In truth this was a major Indian anti-imperialist struggle against the British — of course made more palatable by being described as a struggle against the British East India Company, which might be described as the very apotheosis of the close relationship between the state and capitalism.
At yet another level of distortion is the way in which the accounts of what is called the second world war are presented. This was of course several wars — inter-imperialist, national liberation, anti-imperialist, wars of resistance.
According to popular Hollywood history, German and Italian fascism were defeated on the western front solely by US and British troops. The truth of course is much more complex — almost three-quarters of the fighting in the European theatre took place on the eastern front and it was the forces of the then Soviet Union which defeated the nazi armies.
This rewriting of history takes place especially at the domestic level. In recent years we have only to think of Southall and Orgreave — there is a long list — more often than not rewritten as part of an attempt to promote a version of history that portrays all change in society as the product of gradual peaceful transitions.
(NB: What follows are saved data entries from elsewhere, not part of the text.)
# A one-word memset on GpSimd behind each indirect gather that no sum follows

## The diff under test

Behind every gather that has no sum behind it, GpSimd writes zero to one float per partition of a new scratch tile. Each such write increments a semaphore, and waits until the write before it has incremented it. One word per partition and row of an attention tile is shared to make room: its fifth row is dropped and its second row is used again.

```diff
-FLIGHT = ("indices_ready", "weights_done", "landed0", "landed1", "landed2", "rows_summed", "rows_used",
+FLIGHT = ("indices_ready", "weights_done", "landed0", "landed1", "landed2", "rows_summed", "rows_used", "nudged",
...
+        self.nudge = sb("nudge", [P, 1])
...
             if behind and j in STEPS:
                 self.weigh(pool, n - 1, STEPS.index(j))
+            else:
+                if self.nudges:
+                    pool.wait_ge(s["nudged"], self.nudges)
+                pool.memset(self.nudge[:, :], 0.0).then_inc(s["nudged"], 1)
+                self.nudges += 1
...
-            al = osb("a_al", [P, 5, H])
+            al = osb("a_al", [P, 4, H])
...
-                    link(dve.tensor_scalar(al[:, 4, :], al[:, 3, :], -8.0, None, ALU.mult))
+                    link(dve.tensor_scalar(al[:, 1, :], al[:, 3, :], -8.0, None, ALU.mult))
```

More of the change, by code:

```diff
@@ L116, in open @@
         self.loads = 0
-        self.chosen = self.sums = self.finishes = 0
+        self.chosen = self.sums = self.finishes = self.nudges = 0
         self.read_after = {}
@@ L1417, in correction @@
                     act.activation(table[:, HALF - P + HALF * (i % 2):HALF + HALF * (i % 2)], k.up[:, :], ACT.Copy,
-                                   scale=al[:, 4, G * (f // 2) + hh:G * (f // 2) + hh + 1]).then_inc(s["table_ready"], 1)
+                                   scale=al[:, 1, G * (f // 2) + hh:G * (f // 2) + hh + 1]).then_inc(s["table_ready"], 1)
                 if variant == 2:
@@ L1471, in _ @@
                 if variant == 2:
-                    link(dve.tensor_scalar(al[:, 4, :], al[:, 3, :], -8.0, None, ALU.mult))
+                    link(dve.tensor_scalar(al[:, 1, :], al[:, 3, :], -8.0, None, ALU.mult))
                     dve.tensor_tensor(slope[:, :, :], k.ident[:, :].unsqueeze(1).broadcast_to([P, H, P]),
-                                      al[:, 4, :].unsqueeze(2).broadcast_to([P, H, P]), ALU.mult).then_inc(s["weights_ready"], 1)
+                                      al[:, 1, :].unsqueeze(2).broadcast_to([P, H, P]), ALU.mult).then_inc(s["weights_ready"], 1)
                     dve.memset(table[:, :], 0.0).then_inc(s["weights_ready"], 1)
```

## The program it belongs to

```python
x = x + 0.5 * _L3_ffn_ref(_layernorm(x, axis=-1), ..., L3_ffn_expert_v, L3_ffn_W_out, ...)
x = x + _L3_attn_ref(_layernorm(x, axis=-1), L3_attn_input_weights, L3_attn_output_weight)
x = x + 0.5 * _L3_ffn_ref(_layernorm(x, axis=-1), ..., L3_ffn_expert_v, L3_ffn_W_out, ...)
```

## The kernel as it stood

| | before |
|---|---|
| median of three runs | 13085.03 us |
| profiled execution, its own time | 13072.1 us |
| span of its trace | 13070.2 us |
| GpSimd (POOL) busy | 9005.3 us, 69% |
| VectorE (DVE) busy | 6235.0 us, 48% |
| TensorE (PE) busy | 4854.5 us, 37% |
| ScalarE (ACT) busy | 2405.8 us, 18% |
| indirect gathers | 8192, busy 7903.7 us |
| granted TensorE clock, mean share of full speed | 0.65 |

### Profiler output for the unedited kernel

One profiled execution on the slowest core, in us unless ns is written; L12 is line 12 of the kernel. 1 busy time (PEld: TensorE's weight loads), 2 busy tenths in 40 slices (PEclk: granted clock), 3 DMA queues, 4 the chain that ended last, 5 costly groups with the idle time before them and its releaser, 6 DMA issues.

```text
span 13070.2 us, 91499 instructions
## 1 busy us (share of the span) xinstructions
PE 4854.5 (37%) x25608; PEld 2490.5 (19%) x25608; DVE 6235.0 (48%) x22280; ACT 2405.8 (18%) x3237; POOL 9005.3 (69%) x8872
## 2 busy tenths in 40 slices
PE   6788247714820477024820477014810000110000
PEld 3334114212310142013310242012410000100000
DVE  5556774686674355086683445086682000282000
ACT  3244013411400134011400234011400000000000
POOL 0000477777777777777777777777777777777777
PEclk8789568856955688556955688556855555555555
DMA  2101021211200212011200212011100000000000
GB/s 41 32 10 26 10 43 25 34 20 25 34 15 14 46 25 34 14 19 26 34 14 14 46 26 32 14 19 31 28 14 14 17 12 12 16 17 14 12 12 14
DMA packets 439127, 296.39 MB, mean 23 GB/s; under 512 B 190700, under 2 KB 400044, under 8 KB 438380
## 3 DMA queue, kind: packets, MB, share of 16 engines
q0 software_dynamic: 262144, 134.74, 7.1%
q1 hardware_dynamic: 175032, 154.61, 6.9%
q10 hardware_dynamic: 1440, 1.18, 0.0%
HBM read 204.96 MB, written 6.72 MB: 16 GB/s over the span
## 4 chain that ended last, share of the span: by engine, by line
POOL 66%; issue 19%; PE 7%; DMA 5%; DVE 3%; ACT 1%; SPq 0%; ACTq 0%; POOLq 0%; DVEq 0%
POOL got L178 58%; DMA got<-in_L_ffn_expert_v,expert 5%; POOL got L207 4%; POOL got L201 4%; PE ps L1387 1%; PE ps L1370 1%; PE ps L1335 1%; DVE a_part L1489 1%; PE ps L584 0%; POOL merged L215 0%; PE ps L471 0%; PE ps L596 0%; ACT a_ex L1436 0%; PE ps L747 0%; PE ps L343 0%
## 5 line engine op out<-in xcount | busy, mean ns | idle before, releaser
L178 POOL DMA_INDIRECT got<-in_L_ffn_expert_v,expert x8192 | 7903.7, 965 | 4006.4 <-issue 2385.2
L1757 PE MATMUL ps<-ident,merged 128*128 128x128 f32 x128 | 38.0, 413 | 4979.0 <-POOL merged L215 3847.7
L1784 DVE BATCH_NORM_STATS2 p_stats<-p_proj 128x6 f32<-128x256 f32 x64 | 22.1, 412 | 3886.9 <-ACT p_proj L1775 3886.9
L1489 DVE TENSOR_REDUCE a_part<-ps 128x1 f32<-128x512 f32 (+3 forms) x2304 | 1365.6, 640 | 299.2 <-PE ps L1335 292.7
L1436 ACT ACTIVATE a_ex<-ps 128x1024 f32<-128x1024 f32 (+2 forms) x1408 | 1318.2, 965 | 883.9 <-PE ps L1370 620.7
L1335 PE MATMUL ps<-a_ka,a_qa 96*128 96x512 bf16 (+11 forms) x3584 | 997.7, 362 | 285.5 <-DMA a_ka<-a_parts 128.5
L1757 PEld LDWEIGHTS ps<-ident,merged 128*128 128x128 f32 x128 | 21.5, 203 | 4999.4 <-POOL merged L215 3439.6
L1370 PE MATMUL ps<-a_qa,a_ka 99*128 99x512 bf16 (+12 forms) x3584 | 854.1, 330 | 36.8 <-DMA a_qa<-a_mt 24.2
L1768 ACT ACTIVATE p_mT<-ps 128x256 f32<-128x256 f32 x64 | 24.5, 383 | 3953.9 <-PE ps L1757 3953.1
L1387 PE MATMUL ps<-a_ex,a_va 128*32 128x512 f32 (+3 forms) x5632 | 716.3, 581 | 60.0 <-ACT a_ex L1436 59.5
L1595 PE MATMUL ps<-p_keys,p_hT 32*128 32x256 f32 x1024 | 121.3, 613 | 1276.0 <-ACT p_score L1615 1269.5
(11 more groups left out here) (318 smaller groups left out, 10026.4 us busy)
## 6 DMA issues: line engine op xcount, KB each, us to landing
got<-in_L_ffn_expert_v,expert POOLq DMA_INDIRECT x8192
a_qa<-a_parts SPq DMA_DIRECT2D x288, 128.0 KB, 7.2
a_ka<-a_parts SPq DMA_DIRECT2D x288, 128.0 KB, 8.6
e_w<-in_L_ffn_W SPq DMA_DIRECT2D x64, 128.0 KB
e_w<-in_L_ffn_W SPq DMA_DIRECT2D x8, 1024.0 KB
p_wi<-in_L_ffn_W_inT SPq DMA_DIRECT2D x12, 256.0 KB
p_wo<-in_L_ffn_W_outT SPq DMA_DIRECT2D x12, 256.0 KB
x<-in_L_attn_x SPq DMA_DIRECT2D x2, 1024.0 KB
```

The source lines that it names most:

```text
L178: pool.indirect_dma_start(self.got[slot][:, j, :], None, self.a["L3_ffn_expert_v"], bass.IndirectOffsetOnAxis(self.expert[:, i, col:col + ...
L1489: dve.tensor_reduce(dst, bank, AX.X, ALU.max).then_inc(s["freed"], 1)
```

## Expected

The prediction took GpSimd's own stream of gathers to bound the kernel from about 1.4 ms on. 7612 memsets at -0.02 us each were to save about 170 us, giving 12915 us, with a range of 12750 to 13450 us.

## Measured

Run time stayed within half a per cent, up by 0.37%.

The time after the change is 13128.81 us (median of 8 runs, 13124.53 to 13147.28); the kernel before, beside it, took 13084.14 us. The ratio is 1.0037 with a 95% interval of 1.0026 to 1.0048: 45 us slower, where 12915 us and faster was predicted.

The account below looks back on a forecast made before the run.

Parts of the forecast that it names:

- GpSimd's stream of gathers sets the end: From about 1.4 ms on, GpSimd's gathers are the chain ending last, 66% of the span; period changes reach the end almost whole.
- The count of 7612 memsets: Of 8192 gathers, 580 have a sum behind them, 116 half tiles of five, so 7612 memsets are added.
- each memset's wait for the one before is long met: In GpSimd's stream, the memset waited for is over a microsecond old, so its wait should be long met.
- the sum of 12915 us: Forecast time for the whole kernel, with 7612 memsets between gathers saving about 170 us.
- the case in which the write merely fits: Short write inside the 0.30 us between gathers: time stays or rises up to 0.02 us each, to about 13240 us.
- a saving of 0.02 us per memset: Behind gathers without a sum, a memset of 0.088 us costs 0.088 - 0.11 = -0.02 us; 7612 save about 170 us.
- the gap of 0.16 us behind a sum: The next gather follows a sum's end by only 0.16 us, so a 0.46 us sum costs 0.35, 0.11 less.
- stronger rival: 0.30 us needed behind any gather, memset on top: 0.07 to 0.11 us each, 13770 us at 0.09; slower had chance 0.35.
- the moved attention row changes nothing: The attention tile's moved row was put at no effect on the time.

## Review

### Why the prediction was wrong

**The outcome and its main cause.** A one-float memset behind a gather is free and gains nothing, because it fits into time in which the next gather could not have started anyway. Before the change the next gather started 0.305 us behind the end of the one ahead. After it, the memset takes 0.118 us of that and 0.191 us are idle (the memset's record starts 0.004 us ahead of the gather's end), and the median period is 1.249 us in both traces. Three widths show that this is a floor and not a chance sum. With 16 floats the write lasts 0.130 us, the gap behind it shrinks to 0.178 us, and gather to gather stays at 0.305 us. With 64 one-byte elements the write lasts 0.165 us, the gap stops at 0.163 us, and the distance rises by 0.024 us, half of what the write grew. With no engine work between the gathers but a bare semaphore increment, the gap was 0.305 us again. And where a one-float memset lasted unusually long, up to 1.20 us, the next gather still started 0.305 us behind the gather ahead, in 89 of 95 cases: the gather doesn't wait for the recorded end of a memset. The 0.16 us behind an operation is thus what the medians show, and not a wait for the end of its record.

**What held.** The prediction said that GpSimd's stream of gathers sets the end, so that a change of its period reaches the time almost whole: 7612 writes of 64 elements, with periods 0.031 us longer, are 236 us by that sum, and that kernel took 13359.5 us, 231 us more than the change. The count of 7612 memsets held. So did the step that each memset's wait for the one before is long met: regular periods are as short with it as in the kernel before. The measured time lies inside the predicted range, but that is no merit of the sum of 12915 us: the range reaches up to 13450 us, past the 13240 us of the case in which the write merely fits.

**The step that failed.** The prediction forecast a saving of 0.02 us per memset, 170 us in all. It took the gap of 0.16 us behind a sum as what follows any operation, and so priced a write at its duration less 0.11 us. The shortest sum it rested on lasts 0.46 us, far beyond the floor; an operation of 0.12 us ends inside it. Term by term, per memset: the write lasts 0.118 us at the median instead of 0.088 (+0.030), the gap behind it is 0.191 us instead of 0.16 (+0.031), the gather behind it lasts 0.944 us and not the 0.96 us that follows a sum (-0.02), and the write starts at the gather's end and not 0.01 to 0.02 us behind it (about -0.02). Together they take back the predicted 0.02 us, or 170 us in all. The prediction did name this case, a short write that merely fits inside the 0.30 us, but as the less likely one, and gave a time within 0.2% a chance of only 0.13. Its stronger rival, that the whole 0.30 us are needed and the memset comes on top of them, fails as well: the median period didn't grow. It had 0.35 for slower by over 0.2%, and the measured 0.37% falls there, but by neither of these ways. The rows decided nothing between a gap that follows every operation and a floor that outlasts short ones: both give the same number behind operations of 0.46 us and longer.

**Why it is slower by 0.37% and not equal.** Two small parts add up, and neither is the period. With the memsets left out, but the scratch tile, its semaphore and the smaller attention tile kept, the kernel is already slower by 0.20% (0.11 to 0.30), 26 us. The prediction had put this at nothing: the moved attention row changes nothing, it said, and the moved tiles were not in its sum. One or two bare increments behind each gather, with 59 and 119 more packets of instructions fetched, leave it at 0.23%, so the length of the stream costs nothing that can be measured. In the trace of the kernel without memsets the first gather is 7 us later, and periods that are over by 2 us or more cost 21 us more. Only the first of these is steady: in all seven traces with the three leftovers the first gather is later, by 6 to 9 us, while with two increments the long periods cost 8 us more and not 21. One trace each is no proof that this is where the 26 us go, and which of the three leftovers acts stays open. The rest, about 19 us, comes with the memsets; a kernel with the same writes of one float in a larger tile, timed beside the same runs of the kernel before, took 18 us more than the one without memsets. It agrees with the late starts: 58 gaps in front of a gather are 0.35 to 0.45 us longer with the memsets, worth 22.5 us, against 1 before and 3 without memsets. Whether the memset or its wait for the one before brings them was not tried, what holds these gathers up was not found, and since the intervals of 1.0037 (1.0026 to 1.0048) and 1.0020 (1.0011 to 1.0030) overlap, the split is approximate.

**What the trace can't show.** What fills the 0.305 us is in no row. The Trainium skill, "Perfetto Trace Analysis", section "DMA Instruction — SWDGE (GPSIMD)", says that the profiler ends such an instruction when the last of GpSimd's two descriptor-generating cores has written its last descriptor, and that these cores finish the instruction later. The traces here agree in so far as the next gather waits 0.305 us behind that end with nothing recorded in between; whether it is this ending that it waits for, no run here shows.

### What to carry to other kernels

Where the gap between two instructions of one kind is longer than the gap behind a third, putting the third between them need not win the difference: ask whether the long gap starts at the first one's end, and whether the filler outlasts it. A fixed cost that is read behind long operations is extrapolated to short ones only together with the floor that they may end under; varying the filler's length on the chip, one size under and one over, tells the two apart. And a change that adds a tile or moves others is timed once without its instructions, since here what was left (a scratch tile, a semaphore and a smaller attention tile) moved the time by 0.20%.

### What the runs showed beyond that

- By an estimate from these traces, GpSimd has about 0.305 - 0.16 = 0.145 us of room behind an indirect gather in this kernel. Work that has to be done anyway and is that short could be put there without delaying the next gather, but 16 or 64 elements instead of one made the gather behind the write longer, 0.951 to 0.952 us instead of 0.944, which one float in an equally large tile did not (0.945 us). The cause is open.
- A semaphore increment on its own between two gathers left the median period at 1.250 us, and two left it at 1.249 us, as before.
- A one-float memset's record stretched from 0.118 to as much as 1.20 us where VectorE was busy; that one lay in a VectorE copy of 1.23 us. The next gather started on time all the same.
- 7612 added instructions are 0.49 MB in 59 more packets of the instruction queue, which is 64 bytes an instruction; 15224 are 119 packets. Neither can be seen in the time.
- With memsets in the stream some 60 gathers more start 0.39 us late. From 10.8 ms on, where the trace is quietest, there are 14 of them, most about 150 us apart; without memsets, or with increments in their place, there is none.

The real struggle, imagination and courage of those who fought for change is buried beneath a sanitised narrative in order to appropriate it and incorporate into a version of British history as a seamless peaceful linear progression, only occasionally besmirched by the actions of thoughtless and cruel individual members of the ruling class untypical of the class they belonged to or the age in which they lived.
Paying tribute to the memory of the men and women of his era, acknowledging the role of the organisations they built like the Union for the Promotion of Human Happiness and, of course, the Chartists and the actions they took is a small way of preserving and reaffirming the role of the real history-makers who, alongside James Bronterre O’Brien, thought that the promotion of human happiness was something worth fighting for.
Dr Bernard Regan gave this year’s Abney Park Trust Bronterre O’Brien Commemorative Address. He is a former member of the NUT (now NEU) Executive body; he is a leading activist in Cuban and Palestinian solidarity work and is the author of The Balfour Declaration: Empire, the Mandate and Resistance in Palestine (Verso).